**Exercise objective:** The word "take" appears in some lines of the entries. Say how many, and give nothing but the number.

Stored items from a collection
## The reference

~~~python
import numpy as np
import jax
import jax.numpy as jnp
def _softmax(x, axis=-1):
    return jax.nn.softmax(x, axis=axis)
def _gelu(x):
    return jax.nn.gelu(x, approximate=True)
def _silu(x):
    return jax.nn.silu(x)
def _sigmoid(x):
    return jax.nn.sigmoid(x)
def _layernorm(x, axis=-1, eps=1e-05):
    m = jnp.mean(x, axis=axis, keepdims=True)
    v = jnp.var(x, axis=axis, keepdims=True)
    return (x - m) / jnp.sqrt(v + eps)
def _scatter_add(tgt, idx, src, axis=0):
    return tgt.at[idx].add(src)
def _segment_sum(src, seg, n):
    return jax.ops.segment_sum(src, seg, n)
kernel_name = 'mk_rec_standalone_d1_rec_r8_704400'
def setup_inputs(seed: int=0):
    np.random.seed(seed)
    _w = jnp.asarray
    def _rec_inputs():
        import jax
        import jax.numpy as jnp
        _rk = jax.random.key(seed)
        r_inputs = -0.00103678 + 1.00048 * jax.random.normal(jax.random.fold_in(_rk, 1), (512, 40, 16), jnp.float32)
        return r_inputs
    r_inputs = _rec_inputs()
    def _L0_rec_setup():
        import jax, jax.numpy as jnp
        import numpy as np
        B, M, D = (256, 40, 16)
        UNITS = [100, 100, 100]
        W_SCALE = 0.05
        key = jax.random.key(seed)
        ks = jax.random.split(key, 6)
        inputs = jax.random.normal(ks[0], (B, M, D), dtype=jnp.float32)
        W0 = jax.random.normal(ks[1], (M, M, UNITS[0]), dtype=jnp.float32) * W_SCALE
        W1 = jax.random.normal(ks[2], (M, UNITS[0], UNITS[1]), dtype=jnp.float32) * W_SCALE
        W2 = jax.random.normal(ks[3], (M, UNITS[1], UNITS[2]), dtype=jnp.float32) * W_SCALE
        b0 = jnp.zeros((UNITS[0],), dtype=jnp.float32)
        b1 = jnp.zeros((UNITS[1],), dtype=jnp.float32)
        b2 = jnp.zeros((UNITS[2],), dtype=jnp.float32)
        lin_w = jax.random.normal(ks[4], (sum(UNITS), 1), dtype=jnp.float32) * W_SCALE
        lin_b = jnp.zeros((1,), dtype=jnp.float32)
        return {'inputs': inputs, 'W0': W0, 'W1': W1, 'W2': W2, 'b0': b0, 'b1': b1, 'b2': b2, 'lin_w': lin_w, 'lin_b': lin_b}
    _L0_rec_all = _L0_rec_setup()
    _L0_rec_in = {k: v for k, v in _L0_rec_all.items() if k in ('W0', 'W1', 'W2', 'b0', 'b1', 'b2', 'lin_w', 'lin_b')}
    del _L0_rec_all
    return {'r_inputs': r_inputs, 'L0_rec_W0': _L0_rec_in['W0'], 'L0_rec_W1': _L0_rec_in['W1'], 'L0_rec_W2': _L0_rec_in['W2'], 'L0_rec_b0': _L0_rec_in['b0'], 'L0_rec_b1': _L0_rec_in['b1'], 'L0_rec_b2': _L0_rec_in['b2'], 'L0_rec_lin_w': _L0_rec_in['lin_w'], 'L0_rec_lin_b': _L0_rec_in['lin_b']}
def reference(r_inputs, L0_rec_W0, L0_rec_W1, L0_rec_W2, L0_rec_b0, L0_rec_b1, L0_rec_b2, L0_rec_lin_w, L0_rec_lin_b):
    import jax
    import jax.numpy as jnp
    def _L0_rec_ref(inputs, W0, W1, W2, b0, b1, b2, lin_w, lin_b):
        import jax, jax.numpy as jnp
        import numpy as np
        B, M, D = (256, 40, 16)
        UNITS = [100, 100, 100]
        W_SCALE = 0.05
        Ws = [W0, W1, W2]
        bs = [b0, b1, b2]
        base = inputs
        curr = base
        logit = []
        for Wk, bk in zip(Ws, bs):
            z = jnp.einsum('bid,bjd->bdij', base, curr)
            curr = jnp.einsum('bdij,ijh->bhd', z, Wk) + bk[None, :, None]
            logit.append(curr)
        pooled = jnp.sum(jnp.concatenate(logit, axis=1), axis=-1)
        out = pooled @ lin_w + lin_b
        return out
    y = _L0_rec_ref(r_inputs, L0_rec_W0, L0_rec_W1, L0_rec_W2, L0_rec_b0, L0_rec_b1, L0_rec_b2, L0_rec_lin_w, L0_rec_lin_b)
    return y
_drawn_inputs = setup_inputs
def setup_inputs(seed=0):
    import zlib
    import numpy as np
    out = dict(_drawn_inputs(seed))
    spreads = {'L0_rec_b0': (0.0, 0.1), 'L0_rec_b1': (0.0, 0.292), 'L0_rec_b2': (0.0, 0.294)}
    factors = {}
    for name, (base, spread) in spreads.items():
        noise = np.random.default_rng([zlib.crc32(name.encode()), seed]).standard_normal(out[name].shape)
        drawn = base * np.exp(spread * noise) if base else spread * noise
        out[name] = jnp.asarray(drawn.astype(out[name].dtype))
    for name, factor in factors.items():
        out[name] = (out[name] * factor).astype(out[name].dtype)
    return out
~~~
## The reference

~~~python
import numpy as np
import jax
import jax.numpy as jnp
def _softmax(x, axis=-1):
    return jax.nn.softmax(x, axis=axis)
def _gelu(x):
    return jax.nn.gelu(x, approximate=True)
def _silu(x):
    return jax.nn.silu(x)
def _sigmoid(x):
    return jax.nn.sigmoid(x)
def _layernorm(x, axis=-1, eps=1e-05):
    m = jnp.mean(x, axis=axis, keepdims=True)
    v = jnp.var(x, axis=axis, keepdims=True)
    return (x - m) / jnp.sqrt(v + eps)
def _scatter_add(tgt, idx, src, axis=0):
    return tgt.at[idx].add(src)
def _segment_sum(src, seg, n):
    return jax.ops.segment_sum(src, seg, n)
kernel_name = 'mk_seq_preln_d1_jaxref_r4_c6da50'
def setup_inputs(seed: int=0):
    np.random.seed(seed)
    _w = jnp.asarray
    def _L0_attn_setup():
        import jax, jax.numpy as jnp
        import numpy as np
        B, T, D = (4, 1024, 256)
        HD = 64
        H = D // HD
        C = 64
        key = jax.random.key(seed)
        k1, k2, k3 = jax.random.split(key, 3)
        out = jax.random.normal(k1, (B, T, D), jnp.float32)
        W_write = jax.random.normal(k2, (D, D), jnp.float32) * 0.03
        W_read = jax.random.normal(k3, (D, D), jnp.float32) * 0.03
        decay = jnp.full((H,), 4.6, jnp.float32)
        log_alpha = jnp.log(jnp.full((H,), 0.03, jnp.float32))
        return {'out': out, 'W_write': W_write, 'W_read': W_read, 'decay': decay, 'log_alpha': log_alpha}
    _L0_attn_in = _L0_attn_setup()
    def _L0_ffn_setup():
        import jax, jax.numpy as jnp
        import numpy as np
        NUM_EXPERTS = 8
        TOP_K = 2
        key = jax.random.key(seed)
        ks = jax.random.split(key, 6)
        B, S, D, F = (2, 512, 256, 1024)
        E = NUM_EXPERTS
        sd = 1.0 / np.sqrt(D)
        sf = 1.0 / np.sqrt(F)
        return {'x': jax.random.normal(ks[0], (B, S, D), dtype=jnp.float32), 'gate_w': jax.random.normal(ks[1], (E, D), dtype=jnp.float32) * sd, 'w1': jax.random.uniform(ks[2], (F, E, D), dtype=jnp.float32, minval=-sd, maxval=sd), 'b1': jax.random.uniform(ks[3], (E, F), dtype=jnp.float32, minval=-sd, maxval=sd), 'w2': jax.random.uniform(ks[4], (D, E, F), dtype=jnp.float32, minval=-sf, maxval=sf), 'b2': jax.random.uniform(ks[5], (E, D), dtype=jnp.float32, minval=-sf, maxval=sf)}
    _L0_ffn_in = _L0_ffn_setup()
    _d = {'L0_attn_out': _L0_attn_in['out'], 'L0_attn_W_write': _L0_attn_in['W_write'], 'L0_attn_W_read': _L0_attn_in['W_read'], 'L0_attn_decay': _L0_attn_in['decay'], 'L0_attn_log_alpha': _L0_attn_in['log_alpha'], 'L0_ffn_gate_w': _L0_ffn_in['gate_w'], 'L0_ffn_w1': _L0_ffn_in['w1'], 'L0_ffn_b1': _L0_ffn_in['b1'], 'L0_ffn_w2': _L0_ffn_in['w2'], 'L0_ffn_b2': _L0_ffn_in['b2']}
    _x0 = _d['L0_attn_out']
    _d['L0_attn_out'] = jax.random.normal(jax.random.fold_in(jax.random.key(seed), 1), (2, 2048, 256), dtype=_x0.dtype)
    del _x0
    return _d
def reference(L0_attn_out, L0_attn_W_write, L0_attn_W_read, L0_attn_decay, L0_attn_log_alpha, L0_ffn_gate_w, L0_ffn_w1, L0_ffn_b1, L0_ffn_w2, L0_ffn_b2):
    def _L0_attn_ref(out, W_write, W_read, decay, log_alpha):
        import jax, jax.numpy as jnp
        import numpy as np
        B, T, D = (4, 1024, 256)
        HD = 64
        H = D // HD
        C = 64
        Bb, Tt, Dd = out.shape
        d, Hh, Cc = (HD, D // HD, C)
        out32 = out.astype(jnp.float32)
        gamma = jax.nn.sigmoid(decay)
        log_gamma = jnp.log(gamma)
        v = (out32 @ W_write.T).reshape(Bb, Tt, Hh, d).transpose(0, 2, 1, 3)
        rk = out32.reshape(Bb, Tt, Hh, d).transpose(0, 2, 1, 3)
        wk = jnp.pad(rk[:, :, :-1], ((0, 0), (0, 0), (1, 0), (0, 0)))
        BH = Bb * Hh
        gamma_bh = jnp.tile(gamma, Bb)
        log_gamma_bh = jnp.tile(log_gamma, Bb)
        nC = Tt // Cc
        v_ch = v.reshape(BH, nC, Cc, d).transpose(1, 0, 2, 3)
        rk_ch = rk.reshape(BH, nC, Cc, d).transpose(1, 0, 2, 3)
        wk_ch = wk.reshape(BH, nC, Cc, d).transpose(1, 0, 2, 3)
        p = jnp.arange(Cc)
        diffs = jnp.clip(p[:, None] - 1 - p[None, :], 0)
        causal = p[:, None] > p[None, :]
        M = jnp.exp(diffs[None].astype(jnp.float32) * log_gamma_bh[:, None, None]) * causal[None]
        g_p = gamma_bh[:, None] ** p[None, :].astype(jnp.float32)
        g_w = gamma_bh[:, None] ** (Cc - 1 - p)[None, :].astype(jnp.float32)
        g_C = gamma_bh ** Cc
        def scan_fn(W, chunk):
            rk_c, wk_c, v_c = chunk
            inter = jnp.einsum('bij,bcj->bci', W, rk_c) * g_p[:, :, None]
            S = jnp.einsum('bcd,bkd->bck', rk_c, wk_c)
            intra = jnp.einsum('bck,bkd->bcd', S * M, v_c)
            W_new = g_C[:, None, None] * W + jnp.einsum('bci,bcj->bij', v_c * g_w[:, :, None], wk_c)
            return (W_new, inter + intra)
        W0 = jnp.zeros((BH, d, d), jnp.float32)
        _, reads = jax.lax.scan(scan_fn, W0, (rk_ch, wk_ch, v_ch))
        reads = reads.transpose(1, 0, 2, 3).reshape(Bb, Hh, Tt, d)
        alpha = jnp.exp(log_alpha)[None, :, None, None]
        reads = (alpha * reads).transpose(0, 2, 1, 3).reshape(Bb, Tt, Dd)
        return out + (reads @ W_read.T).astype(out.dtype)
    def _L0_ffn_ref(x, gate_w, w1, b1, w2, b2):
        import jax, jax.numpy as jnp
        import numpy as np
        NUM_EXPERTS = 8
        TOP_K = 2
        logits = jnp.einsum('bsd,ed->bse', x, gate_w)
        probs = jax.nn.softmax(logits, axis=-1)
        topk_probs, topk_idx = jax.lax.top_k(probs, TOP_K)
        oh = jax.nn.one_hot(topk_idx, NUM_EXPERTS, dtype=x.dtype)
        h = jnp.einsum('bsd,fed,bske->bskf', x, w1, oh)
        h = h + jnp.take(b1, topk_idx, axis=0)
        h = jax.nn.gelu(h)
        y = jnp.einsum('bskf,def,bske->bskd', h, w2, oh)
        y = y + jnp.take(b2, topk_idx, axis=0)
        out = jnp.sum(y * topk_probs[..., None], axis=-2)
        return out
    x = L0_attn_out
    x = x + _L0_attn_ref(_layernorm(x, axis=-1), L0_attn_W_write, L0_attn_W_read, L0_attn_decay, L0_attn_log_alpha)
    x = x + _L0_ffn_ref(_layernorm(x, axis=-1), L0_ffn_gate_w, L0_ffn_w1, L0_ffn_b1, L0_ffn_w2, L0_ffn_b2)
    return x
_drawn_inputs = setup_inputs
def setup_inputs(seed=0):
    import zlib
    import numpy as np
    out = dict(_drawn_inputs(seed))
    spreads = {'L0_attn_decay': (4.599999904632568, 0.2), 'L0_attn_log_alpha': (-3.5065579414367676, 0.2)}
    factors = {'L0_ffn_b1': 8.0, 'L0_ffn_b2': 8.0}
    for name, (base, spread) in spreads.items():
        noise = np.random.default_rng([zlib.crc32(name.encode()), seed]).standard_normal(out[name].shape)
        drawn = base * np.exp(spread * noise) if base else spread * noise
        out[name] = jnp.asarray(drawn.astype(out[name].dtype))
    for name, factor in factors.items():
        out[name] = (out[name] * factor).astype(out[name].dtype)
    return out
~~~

**Exercise solution:** 2